■ **Available data**
• • •
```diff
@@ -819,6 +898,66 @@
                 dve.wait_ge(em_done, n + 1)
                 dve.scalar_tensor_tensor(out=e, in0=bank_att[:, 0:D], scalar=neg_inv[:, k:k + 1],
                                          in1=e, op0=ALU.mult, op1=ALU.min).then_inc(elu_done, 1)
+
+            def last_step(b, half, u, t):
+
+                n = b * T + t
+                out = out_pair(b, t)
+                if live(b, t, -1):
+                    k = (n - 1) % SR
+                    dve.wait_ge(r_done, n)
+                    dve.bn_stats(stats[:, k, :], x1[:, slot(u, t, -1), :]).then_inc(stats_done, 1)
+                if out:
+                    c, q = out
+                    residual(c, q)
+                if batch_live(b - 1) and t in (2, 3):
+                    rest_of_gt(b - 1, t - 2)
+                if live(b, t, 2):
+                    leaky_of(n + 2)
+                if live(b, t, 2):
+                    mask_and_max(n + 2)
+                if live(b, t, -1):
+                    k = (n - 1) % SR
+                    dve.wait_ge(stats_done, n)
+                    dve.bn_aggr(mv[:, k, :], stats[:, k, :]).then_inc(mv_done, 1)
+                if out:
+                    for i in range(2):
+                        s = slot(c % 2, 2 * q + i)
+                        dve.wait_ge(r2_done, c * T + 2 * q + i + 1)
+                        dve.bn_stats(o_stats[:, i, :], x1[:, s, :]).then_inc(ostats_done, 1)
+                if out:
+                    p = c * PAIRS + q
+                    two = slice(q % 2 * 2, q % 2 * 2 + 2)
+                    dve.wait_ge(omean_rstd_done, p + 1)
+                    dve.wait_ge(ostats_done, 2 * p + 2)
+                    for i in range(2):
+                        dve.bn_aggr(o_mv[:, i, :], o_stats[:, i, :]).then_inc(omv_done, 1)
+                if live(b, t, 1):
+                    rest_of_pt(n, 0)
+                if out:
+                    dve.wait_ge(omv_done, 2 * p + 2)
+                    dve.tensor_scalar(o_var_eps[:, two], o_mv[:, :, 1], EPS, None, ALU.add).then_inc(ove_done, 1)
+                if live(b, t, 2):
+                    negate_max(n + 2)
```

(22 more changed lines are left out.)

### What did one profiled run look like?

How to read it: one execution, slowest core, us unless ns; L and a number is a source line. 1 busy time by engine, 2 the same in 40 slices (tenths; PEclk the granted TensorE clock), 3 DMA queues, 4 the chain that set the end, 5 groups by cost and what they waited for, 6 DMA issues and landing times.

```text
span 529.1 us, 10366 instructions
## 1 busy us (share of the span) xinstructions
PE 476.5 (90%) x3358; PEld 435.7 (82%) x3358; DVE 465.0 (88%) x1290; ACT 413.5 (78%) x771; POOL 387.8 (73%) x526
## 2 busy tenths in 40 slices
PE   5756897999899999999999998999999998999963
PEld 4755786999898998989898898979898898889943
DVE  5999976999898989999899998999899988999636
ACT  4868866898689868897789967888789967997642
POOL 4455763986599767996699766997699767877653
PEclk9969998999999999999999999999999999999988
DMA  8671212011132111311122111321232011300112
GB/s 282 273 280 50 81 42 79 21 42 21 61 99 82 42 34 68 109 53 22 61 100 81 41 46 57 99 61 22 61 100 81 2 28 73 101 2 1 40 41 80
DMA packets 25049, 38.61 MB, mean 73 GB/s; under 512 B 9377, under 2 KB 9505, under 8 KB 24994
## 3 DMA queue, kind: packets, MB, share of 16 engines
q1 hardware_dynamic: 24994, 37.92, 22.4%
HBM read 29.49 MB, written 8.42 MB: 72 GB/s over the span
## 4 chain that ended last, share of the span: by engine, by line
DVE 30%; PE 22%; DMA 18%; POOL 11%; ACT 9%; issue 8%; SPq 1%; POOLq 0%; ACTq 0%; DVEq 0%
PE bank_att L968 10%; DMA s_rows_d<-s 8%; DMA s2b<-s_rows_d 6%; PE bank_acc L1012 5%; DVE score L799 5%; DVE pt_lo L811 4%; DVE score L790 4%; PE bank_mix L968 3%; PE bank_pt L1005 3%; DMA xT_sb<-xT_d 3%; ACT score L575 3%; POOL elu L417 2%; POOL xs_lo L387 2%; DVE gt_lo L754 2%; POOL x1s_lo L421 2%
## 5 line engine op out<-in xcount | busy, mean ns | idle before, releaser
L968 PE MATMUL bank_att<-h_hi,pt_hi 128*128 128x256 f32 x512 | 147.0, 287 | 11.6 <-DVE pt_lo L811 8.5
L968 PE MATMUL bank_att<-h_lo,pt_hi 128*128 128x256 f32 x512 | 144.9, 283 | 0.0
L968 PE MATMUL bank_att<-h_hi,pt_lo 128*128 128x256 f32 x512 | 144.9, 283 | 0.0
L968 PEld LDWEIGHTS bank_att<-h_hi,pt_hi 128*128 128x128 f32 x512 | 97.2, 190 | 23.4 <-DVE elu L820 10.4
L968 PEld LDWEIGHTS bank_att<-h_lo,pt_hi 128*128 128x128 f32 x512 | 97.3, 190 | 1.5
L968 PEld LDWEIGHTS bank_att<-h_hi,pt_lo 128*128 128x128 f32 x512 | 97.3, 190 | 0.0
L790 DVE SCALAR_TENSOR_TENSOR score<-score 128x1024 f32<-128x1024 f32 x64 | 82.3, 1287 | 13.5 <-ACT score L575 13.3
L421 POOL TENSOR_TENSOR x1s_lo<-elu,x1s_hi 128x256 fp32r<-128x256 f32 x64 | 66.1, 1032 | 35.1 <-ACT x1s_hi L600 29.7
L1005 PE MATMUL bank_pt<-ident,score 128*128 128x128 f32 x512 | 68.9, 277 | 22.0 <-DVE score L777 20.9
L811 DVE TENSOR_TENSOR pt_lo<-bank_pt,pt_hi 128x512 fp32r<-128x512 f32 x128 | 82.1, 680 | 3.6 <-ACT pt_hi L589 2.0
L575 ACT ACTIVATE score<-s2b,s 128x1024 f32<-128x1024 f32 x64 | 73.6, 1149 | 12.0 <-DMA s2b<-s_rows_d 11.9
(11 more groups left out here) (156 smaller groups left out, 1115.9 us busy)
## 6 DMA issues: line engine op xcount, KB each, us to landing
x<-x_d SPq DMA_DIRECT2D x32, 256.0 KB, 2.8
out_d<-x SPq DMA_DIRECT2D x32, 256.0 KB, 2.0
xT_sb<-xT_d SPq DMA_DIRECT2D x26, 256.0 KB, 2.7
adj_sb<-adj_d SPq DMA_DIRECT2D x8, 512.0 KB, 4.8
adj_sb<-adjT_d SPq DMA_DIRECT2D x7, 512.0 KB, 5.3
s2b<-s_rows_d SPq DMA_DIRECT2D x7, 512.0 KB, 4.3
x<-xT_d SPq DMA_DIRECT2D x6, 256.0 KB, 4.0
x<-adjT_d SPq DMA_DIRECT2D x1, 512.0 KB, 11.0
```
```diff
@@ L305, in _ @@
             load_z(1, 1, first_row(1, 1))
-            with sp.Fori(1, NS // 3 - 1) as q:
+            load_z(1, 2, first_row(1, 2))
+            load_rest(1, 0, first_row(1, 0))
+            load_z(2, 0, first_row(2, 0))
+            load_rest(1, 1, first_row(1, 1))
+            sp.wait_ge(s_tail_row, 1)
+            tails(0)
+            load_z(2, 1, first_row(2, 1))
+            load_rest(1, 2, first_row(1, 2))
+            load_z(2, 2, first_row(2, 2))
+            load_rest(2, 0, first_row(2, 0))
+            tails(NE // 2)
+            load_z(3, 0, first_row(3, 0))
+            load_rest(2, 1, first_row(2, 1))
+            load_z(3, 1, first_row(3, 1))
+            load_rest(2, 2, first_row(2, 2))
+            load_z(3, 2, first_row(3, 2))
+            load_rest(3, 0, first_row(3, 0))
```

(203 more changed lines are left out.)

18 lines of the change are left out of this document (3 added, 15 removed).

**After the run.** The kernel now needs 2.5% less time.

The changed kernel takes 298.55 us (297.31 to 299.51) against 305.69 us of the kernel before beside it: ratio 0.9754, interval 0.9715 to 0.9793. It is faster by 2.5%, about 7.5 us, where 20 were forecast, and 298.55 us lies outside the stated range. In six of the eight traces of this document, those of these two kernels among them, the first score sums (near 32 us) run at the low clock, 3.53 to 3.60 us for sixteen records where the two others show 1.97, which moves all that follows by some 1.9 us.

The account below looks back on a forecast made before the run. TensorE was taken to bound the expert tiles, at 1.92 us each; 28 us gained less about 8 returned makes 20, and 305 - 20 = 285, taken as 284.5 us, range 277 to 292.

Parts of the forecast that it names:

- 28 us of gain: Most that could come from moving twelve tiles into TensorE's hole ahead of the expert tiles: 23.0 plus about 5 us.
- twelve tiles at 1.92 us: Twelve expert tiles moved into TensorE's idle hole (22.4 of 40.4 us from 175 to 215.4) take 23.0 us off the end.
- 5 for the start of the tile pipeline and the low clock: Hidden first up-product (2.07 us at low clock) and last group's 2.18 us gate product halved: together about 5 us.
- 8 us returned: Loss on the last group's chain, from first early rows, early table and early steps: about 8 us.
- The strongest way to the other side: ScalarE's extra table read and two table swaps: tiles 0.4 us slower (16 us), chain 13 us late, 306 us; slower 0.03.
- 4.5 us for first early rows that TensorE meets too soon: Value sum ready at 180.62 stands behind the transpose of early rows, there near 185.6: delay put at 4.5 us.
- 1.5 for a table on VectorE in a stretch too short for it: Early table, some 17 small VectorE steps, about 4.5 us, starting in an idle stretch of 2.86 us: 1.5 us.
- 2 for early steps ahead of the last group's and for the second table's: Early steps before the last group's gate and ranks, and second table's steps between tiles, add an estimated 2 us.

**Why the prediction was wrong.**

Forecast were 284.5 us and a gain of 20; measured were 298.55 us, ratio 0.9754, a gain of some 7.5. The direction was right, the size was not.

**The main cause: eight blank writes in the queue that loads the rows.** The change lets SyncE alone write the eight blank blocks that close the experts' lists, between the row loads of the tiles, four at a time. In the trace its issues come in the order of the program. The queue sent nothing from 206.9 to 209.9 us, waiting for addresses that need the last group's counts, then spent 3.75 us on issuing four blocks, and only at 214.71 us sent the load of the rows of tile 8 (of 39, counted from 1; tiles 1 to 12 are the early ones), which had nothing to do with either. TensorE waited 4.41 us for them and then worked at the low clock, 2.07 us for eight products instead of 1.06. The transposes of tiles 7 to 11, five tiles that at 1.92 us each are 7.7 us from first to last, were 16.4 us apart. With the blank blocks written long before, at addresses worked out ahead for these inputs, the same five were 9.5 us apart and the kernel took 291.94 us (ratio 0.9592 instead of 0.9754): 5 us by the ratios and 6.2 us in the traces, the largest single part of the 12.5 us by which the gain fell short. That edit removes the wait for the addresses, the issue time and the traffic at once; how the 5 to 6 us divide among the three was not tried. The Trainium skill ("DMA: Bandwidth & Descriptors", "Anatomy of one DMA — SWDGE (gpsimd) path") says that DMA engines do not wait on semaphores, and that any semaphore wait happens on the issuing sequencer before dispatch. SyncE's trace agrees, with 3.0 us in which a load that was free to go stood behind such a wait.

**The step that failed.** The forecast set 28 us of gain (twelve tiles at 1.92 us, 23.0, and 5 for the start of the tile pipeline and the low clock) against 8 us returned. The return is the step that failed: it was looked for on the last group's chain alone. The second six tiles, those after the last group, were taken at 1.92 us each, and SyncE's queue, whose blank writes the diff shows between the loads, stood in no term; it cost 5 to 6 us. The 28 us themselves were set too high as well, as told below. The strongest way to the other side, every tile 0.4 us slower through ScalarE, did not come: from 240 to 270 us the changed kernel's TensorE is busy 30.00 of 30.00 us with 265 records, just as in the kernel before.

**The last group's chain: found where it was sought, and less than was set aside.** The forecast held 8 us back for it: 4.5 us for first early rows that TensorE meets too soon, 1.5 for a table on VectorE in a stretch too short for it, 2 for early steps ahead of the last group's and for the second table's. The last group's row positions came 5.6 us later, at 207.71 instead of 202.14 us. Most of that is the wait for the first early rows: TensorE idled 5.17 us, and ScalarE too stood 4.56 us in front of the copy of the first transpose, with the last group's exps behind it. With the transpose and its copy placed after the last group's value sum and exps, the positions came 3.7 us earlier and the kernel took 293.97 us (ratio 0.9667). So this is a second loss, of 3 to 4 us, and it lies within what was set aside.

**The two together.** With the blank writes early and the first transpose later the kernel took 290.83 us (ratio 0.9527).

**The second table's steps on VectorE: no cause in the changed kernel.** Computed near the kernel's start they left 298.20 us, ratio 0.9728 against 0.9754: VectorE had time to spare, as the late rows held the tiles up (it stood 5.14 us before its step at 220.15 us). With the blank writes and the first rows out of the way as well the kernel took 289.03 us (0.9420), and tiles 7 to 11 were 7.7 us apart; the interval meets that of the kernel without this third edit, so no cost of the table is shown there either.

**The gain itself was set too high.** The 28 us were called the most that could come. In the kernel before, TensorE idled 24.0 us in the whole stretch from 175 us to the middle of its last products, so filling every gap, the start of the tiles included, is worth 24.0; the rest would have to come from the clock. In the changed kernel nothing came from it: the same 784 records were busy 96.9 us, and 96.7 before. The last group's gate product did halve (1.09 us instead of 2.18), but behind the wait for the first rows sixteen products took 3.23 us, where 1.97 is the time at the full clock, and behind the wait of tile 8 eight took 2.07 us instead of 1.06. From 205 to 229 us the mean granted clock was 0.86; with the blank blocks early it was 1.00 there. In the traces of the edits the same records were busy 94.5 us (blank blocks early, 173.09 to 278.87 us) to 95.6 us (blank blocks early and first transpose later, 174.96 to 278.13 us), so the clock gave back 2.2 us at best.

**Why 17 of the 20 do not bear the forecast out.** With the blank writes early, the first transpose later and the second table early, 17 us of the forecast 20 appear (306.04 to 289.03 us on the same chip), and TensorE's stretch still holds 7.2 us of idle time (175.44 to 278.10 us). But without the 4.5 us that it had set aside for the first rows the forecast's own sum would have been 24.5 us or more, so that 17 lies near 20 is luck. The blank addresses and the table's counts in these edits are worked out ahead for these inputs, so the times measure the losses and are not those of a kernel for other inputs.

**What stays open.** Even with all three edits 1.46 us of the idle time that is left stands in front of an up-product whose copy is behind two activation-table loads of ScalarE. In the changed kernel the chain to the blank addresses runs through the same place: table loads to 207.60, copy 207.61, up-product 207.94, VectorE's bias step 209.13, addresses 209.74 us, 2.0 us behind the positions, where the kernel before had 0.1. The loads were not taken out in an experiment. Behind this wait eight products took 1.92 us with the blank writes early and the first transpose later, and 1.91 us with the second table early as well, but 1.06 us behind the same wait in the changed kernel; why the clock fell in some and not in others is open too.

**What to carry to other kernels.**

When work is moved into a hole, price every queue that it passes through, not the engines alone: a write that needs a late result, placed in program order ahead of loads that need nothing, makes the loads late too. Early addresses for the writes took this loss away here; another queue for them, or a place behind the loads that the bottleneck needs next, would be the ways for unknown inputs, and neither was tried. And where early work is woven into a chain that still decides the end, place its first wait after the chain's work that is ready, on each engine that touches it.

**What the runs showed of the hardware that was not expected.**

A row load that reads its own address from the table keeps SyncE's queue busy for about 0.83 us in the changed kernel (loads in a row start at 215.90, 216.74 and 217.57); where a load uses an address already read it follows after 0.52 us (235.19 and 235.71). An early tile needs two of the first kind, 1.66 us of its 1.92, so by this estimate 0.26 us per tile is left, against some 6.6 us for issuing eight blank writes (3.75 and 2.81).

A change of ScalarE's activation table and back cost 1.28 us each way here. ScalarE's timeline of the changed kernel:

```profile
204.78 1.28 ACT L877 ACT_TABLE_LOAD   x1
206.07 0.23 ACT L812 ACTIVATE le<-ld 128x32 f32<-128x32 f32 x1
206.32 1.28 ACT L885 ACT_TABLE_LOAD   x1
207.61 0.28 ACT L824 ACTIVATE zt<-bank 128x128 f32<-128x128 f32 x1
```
• • •
■ **Work to be completed**
Wherever a line in the data above contains the word "kernels", copy that line.

■ **The completed task**
The changed kernel takes 298.55 us (297.31 to 299.51) against 305.69 us of the kernel before beside it: ratio 0.9754, interval 0.9715 to 0.9793. It is faster by 2.5%, about 7.5 us, where 20 were forecast, and 298.55 us lies outside the stated range. In six of the eight traces of this document, those of these two kernels among them, the first score sums (near 32 us) run at the low clock, 3.53 to 3.60 us for sixteen records where the two others show 1.97, which moves all that follows by some 1.9 us.
**What to carry to other kernels.**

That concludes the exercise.